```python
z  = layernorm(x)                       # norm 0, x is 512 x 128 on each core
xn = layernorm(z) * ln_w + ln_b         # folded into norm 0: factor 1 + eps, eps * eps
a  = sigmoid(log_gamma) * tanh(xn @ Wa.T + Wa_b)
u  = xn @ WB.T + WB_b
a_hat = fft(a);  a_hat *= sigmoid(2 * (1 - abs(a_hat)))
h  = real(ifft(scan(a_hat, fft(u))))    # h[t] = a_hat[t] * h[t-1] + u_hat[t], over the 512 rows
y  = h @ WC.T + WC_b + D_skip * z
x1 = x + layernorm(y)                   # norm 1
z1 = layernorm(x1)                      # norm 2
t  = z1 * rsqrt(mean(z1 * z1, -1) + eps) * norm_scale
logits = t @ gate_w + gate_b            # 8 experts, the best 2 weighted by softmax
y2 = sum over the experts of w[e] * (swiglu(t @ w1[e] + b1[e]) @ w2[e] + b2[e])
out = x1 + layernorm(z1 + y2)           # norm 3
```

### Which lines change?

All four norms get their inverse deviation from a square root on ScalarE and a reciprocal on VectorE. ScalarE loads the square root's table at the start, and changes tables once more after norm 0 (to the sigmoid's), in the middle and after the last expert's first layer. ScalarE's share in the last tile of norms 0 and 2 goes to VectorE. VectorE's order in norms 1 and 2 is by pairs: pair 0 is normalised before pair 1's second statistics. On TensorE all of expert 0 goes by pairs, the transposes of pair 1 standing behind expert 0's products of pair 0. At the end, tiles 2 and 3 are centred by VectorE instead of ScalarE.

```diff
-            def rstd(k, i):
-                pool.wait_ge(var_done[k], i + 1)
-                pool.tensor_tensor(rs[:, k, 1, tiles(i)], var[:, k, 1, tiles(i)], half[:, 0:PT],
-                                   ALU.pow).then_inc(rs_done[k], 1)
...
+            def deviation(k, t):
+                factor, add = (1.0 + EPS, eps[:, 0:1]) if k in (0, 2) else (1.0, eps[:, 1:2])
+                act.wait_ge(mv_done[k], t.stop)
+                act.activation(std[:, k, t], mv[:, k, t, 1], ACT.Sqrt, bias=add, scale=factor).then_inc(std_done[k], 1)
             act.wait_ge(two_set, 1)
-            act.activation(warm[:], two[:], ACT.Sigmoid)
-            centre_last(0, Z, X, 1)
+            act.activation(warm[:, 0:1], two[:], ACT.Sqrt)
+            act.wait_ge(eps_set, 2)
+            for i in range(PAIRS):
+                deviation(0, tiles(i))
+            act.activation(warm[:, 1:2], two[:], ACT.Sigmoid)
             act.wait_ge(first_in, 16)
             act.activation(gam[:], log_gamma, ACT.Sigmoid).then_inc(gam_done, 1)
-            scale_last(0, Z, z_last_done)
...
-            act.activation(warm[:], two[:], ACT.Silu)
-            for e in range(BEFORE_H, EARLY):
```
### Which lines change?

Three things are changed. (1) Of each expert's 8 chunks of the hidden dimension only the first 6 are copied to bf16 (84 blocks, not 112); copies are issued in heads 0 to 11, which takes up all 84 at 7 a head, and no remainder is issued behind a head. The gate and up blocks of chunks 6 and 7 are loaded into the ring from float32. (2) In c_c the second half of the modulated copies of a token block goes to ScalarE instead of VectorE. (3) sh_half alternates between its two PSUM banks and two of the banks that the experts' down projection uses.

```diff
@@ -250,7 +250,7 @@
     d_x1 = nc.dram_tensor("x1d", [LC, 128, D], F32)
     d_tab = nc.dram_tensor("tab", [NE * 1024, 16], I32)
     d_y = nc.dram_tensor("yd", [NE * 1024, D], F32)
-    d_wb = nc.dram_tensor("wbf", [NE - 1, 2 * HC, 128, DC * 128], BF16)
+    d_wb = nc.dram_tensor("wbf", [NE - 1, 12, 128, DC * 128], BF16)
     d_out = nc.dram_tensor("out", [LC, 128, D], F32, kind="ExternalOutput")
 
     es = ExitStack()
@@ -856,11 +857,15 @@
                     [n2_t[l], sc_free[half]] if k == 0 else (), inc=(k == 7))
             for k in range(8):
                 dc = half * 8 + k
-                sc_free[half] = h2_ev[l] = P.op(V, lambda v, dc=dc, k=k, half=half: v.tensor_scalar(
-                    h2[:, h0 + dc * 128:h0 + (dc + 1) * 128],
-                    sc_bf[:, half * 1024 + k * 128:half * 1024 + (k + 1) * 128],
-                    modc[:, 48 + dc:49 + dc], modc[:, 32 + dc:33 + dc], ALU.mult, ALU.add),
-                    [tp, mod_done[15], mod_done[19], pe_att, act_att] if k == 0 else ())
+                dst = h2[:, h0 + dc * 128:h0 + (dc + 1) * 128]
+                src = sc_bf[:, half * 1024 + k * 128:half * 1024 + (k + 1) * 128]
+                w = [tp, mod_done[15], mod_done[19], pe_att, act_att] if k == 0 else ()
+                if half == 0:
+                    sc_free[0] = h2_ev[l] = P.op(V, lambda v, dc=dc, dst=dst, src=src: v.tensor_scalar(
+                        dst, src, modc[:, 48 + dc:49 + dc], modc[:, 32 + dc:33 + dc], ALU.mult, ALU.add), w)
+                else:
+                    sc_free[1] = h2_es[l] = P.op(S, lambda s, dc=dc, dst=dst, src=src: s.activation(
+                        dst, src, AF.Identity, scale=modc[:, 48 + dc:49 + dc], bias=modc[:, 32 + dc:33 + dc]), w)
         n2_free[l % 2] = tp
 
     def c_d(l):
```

════════════════

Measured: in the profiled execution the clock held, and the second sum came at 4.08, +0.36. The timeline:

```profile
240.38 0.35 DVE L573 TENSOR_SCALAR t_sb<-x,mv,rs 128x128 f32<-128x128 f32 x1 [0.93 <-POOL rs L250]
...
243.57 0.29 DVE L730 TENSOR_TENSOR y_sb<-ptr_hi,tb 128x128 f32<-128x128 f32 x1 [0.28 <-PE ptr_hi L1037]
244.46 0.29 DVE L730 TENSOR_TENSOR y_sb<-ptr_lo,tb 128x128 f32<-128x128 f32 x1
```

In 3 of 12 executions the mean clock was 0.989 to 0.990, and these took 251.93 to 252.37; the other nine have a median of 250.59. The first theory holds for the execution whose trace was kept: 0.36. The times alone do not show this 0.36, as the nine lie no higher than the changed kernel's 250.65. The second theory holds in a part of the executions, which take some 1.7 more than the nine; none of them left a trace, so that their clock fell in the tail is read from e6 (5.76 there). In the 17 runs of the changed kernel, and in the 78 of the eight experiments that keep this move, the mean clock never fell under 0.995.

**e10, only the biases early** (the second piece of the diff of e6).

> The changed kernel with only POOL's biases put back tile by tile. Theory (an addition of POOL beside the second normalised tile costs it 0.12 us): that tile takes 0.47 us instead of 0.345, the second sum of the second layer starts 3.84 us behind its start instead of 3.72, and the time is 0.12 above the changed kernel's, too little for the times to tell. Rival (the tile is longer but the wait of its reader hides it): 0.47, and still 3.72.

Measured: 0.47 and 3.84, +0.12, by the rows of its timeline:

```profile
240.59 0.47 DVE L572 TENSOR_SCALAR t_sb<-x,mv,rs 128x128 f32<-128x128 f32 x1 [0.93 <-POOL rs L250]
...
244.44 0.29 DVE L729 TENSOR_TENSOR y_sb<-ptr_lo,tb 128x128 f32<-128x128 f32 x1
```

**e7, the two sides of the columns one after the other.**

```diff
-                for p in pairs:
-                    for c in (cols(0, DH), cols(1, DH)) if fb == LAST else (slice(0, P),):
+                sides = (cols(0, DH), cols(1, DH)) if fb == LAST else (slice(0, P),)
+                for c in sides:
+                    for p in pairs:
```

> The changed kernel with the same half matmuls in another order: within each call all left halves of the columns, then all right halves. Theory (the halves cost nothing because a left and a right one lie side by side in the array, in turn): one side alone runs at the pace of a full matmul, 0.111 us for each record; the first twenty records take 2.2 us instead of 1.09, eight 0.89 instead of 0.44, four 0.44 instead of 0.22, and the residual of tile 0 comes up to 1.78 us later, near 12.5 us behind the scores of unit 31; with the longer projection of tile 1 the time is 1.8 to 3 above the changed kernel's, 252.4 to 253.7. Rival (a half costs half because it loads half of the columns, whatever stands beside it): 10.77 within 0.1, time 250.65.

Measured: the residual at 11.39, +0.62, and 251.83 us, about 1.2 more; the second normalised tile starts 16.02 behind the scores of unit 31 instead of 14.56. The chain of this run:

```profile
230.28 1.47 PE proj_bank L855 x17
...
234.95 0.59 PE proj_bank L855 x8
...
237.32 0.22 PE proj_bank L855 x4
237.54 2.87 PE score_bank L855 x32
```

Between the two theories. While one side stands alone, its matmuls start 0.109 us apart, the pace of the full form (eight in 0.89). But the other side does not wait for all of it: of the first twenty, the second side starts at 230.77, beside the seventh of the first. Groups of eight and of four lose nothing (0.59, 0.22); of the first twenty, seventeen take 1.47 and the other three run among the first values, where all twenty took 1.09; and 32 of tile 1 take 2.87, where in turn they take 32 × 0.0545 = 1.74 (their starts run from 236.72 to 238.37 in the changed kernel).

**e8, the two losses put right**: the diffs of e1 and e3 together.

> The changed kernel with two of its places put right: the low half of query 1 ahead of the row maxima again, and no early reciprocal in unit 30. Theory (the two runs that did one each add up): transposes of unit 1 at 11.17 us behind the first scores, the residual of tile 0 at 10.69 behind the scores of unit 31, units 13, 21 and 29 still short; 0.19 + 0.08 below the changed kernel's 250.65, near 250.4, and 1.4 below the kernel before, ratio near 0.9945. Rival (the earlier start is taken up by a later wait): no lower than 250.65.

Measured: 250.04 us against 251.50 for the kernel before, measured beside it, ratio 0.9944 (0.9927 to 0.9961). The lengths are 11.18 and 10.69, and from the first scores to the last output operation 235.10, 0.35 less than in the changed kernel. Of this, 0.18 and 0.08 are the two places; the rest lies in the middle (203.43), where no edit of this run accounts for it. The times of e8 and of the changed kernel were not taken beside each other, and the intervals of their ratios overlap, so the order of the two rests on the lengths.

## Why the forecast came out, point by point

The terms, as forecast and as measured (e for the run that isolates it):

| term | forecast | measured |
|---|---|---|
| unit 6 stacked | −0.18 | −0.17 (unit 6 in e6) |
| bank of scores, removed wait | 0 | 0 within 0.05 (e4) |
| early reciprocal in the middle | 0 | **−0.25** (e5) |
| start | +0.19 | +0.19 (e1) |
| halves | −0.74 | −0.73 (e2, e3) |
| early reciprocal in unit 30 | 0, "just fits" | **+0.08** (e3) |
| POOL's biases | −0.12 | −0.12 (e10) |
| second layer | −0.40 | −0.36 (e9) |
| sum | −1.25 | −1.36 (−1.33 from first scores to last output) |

════════════════

EXERCISE REQUIREMENTS: How many of the lines above contain the string "activation"? Give the count alone.

REPLY TO THE TASK: 7